◆ **Goal of the exercise**
The answer should be a single number: how many lines of the entries below hold the word "rearrange".
_ _ _ _ _
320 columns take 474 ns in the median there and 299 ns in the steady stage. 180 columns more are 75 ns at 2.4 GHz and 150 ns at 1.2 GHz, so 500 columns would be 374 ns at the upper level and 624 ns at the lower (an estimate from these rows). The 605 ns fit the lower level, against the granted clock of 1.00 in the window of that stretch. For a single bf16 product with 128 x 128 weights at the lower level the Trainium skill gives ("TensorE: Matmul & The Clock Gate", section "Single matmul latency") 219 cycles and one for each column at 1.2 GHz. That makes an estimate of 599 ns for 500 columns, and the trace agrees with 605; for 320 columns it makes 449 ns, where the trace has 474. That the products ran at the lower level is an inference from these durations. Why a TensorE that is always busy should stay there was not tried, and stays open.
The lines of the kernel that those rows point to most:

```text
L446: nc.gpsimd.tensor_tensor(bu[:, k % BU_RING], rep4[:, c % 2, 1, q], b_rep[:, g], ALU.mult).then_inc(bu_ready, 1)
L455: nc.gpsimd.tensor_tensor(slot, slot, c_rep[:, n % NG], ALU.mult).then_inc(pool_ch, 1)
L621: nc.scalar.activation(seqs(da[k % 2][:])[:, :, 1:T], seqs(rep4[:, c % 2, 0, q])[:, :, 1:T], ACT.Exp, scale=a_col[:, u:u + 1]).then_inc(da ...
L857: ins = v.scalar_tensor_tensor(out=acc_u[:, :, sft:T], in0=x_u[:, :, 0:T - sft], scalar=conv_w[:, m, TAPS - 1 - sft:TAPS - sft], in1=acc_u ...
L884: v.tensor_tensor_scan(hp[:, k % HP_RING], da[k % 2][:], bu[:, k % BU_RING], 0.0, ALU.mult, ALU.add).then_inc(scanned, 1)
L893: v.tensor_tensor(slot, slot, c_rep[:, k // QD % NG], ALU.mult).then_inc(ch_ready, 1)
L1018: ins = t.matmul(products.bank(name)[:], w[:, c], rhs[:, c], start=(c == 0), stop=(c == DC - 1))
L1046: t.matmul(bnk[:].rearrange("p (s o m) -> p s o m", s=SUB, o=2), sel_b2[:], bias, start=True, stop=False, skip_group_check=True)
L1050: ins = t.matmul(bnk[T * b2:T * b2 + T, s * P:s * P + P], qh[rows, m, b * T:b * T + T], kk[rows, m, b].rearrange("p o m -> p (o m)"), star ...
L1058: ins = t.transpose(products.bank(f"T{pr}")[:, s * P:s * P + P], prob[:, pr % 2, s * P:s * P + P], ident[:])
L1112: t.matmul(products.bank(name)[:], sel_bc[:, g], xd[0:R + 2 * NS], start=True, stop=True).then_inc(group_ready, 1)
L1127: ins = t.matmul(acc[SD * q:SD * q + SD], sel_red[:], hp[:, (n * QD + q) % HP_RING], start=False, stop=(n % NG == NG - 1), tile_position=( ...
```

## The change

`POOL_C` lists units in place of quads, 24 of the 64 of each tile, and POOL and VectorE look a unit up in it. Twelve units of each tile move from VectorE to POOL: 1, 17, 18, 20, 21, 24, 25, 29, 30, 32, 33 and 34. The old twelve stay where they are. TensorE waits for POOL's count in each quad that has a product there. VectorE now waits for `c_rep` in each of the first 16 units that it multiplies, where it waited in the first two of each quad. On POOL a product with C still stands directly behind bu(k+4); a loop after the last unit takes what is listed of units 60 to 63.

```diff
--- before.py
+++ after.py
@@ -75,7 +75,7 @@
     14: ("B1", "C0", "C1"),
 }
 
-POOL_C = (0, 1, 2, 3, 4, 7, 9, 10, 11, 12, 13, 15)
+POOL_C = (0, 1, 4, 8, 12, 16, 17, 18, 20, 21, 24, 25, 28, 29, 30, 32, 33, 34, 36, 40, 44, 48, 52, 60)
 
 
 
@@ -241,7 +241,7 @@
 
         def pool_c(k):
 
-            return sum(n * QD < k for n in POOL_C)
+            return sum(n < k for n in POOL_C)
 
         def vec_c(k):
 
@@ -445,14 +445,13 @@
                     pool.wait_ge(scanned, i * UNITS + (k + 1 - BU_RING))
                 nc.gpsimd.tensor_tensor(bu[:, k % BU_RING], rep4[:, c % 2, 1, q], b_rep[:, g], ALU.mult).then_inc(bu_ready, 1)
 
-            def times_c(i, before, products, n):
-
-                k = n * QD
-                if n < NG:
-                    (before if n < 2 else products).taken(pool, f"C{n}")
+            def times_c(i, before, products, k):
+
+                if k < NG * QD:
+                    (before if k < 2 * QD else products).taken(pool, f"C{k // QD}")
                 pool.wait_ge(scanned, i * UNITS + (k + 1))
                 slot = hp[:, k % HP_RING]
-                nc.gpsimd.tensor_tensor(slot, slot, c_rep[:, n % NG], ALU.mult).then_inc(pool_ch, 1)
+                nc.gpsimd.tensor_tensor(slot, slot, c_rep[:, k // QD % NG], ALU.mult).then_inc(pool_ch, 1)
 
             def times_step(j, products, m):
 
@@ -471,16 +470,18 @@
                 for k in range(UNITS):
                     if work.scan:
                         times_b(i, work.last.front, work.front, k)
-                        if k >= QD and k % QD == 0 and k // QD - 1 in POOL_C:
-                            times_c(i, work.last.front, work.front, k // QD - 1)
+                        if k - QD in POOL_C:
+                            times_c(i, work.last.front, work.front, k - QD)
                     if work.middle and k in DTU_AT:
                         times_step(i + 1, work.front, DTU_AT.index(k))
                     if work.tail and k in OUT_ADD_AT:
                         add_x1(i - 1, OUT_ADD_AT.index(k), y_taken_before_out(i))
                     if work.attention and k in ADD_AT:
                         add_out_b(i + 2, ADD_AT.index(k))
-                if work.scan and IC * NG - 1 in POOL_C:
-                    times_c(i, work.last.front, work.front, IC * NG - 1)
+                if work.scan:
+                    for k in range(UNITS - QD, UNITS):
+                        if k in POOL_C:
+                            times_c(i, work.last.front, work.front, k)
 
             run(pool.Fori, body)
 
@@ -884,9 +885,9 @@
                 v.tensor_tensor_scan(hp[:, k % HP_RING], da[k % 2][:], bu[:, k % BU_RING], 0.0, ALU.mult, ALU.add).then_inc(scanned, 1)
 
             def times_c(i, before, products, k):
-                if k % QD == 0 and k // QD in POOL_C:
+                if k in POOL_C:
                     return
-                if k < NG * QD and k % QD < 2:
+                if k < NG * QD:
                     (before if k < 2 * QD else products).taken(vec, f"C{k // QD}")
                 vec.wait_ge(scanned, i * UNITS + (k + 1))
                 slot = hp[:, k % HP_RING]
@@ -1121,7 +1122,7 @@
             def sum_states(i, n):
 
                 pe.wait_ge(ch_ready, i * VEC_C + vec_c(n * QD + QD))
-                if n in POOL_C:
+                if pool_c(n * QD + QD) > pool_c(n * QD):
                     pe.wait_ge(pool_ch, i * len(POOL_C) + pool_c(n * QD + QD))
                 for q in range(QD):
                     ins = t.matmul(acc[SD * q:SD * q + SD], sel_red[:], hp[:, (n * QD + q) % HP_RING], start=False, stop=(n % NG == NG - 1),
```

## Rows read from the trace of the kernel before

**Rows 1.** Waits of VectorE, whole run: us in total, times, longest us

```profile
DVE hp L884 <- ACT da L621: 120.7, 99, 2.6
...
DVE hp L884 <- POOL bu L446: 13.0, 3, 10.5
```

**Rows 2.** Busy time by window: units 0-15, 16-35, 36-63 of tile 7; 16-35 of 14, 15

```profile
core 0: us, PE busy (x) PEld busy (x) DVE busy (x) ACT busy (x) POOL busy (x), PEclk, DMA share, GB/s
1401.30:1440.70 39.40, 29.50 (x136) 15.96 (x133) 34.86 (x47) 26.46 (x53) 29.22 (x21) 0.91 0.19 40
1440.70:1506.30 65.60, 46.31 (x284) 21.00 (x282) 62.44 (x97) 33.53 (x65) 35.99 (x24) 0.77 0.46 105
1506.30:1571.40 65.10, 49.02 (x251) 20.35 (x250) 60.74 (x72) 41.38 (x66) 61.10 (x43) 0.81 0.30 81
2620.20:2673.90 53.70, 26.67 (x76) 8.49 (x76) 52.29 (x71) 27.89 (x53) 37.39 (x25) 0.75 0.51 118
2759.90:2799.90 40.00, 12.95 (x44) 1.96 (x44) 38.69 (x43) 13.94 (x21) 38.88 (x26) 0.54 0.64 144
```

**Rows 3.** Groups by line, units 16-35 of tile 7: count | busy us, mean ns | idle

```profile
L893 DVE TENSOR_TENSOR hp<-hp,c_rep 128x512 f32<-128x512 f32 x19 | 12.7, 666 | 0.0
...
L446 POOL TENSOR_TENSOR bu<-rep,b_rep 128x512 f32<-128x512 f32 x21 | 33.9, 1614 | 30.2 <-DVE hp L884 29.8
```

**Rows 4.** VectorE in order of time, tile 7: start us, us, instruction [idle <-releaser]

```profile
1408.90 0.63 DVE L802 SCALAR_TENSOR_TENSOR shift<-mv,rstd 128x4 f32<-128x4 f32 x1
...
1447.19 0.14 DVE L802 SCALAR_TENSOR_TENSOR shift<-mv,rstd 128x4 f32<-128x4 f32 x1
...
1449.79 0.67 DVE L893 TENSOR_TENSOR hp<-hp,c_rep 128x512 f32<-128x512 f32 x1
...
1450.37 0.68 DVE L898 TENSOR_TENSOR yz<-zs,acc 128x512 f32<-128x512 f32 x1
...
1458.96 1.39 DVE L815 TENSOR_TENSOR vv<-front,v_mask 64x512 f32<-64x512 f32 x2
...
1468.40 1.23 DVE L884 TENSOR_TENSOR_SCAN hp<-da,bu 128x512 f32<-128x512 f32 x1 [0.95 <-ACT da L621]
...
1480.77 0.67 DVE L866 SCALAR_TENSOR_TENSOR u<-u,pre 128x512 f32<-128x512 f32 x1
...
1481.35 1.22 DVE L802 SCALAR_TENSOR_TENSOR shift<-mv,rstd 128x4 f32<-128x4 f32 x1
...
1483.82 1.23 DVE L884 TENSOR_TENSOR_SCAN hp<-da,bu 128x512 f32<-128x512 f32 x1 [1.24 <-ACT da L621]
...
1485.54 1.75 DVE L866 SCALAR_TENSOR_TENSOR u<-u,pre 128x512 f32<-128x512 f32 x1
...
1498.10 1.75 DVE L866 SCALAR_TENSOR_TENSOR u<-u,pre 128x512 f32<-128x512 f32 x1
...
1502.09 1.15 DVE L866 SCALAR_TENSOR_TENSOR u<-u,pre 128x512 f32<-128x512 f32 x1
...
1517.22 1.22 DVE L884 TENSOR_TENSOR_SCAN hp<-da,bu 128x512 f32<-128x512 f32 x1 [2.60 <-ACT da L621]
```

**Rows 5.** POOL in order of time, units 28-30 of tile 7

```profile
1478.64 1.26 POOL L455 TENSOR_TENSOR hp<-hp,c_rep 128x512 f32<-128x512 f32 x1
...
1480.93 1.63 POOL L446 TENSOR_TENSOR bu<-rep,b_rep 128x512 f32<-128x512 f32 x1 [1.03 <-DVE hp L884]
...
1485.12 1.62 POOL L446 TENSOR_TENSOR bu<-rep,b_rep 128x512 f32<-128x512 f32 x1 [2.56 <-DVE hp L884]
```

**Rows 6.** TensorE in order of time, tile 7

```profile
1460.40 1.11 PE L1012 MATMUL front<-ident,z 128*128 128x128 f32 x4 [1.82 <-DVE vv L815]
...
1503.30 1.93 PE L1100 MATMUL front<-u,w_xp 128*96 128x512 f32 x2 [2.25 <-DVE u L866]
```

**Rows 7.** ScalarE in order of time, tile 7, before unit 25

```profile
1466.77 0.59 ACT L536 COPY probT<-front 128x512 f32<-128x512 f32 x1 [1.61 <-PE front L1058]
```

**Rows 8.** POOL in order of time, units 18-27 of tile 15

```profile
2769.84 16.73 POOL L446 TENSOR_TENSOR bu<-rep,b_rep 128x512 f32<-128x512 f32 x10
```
_ _ _ _ _
◆ **The answer**
2